# Magnetic field/simple current loop

1. Oct 7, 2008

### granpa

given a current loop, centered at the origin, and tilted 90 degrees so that it enters at x=1 and exits at x=-1, carrying a unit amount of current, and completely disregarding the z axis.

is the strength of the magnetic field at any point in the xy plane proportional to 1/(distance from 1,0)^2 - 1/(distance from -1,0)^2

in other words does it have an inverse square relation to the current passing through those two points.

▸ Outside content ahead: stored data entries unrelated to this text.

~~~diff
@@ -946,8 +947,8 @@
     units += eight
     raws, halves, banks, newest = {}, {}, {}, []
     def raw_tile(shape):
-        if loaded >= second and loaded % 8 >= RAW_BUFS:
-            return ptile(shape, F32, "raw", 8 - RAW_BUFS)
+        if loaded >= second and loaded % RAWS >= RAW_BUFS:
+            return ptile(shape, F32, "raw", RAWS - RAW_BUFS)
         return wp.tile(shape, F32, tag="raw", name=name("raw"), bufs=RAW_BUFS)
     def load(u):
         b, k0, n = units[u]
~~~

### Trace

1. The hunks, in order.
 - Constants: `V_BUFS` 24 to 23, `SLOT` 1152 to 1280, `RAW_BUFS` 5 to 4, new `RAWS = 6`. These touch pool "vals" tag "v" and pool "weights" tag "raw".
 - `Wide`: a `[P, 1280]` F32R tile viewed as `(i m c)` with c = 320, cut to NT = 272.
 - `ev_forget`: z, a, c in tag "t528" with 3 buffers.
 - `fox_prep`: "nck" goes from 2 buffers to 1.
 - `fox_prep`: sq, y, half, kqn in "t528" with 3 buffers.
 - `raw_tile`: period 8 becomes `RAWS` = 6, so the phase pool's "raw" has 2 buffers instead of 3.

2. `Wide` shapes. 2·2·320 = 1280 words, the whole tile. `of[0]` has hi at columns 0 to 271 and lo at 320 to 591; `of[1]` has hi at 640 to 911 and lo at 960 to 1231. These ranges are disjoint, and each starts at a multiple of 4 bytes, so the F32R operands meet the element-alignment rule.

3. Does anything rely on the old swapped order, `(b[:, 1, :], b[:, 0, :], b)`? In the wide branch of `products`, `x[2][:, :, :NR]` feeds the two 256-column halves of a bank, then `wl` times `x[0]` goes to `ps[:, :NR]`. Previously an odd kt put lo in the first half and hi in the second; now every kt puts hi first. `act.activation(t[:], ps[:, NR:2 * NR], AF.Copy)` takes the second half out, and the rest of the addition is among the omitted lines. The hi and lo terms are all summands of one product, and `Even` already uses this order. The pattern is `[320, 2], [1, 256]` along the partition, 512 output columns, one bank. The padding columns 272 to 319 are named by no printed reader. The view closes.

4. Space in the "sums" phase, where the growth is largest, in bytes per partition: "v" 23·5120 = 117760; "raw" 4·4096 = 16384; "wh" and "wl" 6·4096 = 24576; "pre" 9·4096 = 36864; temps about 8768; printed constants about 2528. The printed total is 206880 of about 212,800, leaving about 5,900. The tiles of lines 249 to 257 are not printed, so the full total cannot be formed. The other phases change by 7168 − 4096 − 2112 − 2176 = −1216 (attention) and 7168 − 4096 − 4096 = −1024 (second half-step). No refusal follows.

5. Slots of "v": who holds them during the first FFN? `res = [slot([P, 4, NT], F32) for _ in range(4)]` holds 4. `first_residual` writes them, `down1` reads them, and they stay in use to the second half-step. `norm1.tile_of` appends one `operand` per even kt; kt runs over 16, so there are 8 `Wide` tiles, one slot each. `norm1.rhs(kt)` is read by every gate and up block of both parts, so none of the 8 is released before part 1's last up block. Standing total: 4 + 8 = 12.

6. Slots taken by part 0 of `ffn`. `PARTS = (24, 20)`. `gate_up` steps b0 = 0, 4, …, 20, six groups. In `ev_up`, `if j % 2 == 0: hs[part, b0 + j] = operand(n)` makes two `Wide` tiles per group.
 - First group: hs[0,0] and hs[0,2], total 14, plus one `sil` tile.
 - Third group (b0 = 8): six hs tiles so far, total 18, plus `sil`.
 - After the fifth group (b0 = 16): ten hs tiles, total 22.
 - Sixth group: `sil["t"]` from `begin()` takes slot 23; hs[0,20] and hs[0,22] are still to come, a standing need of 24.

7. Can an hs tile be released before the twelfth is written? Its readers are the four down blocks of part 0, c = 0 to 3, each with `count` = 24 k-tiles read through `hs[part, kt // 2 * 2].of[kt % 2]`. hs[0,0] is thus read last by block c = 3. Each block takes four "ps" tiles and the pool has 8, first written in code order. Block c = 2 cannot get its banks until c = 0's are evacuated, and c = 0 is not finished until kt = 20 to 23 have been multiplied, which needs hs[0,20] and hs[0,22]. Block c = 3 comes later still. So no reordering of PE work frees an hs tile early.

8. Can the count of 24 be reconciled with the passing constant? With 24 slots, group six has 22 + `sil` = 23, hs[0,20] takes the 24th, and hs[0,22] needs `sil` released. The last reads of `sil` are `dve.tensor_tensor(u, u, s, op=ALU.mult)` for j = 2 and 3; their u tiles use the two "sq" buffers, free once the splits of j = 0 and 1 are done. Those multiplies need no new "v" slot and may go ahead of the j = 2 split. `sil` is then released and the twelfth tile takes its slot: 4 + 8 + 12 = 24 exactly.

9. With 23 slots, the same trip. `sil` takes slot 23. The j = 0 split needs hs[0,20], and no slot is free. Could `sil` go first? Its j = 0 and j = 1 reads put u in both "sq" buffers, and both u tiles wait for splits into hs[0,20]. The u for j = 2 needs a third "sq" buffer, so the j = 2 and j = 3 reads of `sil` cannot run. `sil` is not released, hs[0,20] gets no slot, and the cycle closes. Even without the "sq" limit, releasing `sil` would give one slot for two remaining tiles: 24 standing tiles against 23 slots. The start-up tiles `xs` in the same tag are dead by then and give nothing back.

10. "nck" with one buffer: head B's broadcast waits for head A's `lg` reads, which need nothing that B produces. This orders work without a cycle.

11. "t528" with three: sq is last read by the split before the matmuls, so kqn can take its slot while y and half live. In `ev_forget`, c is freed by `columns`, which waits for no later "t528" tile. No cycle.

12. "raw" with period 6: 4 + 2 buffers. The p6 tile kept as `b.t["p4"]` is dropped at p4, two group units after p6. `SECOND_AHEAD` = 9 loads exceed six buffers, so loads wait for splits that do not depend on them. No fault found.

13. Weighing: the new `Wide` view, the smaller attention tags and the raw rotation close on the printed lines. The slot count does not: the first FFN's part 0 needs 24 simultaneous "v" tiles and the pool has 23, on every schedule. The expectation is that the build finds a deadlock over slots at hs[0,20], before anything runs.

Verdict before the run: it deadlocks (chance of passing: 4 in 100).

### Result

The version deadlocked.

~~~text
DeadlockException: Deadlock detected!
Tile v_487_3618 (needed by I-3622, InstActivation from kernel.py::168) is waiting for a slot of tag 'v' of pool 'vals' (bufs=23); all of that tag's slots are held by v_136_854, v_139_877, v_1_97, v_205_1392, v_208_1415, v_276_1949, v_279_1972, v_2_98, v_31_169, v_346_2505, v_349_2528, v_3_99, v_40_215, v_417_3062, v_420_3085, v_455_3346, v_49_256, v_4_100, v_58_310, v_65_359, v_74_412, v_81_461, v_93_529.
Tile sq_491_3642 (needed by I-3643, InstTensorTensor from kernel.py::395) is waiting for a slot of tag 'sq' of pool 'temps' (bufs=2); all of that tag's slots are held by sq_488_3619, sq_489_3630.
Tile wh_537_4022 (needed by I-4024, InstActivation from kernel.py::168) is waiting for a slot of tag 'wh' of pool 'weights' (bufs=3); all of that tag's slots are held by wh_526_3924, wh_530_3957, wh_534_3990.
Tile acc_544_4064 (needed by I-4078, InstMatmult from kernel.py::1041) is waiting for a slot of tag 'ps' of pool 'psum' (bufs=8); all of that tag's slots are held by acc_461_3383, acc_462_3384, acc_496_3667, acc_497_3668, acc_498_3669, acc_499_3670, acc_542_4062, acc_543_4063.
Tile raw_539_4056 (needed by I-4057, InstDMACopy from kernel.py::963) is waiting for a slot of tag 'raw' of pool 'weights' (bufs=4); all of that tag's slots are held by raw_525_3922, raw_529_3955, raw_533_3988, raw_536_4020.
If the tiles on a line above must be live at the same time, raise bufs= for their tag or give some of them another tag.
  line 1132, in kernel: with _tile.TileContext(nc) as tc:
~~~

I know there are better ways to calculate the net field but I'm looking to understand what is happening here at an intuitive level.

I need the whole field. not just the far field or some sort of approximation.

Last edited: Oct 7, 2008
2. Oct 7, 2008

### granpa

what I mean is:

can I find the contribution of each of the 2 currents separately by simply finding the vector which is at a right angle to the vector from that point to the current and making its magnitude equal to 1/(distance to the current)^2

and is adding those 2 vectors all that i need to do to calculate the total field

3. Oct 7, 2008

### clem

If it is a closed loop, B does not go like 1/r^2.

4. Oct 7, 2008

5. Oct 7, 2008

### granpa

ok. so evidently thet wont work.

thinking 3 dimensionally, if we look at only one of the 2 currents (due to current along line element dL) then we can see from the symmetry that its field is confined to a wedge extending from the origin through the endpoints of that line element.

I have no idea how to go about calculating the resulting field. I've never seen or done anything like it.

6. Oct 7, 2008

### Ben Niehoff

To find the magnetic field of a finite loop, you will need to use elliptic functions. It's complicated.

However, it can be proven in general that

$$\vec B(\vec r) \propto \nabla \Omega(\vec r)$$

where $\Omega(\vec r)$ is the (oriented) solid angle subtended by the current loop at the observation point.

7. Oct 7, 2008

### granpa

any connection to the scalar potential of a magnetic field?

8. Oct 8, 2008

### clem

Yes, Omega is the magnetic scalar potential, which happens to equal the solid angle subtended by a current loop of any shape.
For a circular current loop, the MSP can be found be either an elliptic integral, or by a Legendre polynomial, partial wave expansion.

9. Oct 8, 2008

### granpa

so the msp isnt so much discontinuous as multi-valued (like an angle)?

Last edited: Oct 8, 2008
10. Oct 8, 2008

### Ben Niehoff

It's multivalued, or discontinuous if you make a branch cut.

However, in free space (in the absence of any currents), it is single-valued, as in this case (there is no J at the observation point).